Types: Polysaccharides, lipids, and nucleic acids.
Activation Mechanism: BCR cross-linking or activation of pattern recognition receptors (PRRs) on B cells.
Response:
Limited isotype switching (mainly IgM).
Little to no affinity maturation.
Short-lived plasma cells and limited memory B cell formation.
Role: Important in the immune response against encapsulated bacteria.

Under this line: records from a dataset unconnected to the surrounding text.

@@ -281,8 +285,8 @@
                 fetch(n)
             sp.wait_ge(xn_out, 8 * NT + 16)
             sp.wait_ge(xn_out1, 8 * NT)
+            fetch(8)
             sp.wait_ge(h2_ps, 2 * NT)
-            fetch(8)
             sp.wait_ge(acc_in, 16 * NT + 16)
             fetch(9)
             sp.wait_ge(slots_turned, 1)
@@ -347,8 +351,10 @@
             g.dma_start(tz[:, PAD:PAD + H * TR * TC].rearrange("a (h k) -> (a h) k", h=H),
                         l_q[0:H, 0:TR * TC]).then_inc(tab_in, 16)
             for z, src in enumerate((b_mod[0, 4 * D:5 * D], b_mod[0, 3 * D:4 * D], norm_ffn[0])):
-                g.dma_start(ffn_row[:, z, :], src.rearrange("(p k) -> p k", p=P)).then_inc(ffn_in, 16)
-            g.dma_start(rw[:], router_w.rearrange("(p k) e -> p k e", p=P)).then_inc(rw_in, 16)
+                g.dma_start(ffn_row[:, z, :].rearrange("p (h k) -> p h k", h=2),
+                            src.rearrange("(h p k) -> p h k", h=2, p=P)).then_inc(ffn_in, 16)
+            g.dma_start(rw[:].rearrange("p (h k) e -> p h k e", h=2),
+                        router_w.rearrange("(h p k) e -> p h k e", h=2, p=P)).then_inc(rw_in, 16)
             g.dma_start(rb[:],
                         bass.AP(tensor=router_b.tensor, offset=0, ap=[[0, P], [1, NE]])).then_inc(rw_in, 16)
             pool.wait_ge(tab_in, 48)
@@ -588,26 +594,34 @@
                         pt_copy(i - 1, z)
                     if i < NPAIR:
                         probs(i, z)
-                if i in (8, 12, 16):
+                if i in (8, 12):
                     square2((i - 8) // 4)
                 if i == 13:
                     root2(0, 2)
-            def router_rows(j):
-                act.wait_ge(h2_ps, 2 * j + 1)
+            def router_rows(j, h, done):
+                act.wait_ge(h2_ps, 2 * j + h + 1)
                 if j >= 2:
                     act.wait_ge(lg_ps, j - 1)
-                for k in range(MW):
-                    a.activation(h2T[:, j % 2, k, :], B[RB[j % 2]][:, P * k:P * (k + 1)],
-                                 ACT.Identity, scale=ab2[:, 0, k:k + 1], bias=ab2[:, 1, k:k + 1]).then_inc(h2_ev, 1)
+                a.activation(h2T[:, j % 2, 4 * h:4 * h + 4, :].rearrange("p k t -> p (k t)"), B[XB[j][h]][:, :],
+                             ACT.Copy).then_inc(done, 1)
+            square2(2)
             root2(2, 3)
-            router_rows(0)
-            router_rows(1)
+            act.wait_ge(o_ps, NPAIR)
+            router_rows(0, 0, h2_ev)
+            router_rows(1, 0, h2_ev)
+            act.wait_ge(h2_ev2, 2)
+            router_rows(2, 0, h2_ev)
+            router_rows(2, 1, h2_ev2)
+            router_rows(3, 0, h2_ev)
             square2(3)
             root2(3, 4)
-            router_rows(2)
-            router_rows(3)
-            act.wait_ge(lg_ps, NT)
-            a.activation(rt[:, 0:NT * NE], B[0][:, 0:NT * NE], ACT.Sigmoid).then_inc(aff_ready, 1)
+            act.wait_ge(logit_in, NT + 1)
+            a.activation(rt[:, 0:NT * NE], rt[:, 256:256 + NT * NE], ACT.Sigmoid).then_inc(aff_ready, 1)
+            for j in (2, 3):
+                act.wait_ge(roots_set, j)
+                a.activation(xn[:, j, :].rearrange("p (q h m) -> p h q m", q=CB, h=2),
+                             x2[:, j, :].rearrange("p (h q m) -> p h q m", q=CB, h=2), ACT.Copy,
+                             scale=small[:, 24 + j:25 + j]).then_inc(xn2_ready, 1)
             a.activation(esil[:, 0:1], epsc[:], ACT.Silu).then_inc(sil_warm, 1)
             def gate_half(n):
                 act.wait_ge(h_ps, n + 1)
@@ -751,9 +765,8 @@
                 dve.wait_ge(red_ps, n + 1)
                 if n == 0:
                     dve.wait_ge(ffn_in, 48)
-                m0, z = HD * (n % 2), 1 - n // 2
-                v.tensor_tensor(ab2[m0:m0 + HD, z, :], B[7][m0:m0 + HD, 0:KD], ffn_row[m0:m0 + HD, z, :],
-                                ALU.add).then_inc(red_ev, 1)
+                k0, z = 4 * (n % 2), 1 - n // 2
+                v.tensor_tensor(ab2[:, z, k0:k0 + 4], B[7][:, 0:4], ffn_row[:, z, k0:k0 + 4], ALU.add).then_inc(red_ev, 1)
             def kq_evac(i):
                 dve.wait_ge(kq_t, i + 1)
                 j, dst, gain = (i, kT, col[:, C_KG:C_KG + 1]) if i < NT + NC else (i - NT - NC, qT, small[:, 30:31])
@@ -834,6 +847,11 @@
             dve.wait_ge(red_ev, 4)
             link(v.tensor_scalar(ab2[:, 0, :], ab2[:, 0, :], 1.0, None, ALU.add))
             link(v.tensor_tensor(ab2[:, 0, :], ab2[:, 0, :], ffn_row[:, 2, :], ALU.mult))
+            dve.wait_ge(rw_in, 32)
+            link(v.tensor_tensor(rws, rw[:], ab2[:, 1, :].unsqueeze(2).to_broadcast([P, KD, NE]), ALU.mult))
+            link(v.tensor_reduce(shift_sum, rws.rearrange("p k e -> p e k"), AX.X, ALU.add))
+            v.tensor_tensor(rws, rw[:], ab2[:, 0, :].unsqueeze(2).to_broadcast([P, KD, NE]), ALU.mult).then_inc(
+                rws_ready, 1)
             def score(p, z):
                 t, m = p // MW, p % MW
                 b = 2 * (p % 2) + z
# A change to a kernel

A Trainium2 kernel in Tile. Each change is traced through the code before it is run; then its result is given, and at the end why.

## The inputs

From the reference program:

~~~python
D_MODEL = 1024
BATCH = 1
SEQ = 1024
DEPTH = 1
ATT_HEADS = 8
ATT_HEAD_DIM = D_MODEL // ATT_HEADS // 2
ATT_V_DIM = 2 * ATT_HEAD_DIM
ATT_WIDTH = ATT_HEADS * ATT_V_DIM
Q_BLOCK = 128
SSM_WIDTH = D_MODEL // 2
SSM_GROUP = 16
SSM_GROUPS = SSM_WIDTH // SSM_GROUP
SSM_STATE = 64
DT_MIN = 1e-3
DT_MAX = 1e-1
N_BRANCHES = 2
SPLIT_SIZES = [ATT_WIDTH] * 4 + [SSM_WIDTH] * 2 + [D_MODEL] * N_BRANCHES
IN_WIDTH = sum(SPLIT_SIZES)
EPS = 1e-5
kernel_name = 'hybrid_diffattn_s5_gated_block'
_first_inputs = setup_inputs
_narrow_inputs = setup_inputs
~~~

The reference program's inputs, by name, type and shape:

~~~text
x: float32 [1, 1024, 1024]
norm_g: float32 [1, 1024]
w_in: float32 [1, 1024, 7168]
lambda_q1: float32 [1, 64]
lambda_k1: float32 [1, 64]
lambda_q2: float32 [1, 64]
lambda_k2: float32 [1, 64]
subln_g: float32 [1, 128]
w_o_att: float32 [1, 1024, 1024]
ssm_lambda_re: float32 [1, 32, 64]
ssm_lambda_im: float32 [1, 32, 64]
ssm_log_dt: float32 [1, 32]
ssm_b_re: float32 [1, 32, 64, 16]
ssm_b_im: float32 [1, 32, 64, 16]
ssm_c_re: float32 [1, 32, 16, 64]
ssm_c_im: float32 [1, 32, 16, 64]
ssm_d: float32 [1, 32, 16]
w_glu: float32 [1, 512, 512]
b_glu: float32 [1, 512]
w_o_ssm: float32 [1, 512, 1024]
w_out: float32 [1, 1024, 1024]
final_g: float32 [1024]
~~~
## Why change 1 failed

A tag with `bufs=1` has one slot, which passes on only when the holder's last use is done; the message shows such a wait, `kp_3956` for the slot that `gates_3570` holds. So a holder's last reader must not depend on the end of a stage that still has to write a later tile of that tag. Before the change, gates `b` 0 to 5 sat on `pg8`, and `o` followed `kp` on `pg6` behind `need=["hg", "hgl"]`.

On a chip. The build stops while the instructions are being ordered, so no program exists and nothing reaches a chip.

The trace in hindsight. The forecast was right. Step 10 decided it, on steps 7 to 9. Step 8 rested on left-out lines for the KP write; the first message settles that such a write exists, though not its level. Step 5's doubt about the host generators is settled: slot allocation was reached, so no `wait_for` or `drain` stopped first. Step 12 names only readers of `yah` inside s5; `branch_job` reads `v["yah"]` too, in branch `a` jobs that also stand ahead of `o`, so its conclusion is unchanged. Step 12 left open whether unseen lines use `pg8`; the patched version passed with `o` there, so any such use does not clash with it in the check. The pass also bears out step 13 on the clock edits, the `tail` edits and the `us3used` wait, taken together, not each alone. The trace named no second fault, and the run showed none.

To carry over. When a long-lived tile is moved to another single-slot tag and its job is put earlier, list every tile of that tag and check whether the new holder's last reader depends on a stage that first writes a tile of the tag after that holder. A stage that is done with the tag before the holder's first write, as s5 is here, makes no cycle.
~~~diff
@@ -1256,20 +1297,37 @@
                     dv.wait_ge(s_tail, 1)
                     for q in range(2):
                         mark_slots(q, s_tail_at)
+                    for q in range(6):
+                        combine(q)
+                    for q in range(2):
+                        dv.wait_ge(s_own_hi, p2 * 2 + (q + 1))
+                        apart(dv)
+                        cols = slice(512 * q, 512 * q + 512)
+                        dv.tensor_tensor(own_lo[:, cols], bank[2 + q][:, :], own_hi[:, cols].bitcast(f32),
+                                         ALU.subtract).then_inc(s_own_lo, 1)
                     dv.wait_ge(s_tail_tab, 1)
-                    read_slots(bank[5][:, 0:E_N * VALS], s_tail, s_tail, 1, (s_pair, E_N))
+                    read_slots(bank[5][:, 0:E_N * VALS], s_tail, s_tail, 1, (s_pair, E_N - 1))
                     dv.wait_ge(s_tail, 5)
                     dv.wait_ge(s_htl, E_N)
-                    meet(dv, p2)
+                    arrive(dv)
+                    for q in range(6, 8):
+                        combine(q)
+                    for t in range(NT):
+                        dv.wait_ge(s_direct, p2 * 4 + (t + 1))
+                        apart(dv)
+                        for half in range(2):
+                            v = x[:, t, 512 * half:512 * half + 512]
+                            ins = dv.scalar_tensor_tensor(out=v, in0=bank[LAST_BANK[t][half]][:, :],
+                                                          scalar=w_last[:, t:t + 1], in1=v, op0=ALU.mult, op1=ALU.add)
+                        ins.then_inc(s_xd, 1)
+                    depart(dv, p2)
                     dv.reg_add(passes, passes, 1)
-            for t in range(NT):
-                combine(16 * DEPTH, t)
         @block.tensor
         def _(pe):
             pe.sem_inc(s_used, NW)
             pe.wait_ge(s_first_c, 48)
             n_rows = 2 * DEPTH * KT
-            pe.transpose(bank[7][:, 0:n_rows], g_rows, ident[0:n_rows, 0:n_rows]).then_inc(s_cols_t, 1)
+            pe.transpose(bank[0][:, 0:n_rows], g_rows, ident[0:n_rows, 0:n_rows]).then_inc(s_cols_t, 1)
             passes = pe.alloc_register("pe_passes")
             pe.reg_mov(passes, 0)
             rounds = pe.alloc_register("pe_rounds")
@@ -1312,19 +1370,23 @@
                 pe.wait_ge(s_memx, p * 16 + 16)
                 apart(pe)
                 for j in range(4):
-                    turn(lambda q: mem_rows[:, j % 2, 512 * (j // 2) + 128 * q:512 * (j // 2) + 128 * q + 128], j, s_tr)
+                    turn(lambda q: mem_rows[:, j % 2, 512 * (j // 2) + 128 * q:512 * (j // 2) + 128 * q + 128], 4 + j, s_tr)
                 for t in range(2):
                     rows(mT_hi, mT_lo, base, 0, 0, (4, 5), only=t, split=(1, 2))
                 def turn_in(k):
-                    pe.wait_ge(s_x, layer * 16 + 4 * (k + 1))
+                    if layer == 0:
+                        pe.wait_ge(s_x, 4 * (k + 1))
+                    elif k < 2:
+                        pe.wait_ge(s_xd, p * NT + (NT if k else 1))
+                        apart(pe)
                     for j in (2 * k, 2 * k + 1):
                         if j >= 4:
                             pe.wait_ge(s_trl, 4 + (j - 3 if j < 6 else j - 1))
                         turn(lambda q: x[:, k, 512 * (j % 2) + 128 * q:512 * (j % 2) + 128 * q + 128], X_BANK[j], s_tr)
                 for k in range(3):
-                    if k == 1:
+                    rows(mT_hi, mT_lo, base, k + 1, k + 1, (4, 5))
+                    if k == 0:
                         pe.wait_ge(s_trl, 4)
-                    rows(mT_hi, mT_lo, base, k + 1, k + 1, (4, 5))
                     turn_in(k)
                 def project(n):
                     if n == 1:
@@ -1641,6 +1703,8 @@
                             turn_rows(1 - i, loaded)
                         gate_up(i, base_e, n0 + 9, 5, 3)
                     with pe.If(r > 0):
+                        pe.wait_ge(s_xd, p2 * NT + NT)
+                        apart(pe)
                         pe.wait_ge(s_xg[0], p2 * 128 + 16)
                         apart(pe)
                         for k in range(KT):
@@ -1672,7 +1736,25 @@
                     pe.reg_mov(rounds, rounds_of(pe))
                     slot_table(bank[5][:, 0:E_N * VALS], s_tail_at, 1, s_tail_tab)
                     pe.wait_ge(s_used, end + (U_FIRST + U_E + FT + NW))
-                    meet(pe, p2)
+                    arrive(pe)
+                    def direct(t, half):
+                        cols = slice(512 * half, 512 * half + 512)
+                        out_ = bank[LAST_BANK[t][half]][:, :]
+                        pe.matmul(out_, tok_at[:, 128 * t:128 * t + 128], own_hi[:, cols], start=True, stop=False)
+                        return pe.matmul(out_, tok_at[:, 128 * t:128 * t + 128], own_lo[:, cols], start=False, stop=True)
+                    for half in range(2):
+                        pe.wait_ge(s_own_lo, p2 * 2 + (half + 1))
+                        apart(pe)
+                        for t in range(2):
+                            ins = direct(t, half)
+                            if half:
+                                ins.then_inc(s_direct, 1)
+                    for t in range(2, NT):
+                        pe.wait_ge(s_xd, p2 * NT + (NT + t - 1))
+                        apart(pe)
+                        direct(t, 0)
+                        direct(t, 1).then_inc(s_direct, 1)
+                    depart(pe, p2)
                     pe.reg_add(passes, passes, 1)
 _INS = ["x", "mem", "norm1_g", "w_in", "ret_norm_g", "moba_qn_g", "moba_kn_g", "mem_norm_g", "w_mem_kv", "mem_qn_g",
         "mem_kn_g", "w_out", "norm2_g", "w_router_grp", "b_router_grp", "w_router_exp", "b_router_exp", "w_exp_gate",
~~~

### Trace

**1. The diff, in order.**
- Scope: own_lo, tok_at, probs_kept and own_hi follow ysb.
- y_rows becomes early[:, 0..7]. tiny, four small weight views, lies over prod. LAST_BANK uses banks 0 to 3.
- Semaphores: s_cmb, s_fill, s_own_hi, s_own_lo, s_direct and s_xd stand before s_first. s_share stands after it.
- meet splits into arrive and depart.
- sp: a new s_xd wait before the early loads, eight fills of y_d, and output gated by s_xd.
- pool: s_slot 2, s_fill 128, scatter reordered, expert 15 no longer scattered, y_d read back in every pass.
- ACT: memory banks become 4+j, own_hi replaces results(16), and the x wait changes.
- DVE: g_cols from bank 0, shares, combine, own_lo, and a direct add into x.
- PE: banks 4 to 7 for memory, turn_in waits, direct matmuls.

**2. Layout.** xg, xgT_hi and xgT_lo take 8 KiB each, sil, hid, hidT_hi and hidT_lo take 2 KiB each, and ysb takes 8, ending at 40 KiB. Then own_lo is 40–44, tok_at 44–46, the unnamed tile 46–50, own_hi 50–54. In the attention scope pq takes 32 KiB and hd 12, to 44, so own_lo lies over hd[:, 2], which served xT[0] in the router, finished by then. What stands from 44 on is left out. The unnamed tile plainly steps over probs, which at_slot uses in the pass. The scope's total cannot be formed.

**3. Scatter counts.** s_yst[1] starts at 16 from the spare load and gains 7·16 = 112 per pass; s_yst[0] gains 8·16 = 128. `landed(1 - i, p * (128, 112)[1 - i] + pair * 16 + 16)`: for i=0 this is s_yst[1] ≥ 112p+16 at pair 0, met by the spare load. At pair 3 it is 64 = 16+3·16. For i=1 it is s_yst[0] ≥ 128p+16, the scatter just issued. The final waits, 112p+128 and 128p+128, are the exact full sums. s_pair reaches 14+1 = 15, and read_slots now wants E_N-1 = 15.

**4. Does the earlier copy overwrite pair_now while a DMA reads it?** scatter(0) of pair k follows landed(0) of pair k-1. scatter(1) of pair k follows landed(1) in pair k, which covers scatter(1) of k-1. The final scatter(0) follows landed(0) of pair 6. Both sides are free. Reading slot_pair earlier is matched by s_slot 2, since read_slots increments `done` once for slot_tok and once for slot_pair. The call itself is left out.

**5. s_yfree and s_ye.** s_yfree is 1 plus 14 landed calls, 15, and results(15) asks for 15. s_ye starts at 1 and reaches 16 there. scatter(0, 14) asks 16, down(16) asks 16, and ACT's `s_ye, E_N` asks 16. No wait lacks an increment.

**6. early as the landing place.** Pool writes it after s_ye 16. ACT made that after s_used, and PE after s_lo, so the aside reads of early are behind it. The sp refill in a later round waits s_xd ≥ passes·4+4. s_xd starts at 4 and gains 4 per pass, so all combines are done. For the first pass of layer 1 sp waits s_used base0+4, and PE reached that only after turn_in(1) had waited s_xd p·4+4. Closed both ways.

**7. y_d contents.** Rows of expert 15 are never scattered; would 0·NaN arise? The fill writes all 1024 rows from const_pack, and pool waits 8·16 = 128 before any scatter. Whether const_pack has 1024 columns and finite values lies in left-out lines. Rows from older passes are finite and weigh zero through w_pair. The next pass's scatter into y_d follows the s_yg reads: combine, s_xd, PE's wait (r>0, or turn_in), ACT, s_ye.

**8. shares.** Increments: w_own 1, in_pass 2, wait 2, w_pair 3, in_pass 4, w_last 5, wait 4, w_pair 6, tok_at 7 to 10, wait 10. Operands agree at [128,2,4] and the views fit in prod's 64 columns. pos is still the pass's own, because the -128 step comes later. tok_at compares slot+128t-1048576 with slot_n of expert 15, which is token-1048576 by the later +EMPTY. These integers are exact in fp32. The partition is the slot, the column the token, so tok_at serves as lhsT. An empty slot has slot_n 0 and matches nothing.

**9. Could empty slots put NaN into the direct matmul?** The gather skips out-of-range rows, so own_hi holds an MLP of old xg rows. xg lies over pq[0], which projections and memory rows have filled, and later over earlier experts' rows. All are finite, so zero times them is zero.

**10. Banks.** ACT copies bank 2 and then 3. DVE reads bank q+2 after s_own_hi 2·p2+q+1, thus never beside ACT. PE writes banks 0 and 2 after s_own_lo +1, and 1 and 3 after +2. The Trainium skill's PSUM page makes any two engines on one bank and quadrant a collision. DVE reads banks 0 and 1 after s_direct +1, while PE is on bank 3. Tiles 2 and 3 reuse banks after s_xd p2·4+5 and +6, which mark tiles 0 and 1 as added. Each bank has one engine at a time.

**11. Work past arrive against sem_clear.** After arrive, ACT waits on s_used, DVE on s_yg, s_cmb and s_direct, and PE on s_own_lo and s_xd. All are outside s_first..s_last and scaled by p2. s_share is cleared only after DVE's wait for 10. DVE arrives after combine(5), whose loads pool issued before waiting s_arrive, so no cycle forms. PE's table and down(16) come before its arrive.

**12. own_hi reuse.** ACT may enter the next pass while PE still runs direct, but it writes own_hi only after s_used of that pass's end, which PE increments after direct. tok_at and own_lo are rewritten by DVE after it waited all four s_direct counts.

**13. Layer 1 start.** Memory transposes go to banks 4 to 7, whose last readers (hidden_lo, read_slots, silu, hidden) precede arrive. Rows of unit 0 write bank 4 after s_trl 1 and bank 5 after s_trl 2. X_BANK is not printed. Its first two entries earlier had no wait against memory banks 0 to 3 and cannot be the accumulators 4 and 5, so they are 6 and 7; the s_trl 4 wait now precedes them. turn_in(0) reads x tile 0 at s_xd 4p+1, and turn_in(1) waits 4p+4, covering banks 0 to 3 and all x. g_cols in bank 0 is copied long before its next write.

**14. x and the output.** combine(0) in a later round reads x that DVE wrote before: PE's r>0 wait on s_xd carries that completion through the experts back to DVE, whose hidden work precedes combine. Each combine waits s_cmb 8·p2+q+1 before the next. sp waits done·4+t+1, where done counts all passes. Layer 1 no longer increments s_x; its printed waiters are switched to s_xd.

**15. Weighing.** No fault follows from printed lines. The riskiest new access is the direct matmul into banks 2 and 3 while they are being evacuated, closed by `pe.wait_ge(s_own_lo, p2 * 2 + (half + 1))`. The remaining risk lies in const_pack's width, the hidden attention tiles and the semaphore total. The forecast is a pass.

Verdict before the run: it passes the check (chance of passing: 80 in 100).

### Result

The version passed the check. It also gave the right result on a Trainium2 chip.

Front: How do T-dependent and T-independent antigens differ in terms of B cell activation?
Back:
T-Dependent Antigens:
Require CD4⁺ T cell help for B cell activation.
Lead to isotype switching, affinity maturation, and memory B cell formation.
T-Independent Antigens:
Directly activate B cells without T cell help.
Limited to producing IgM with little memory cell generation.
Response tends to be faster but less robust.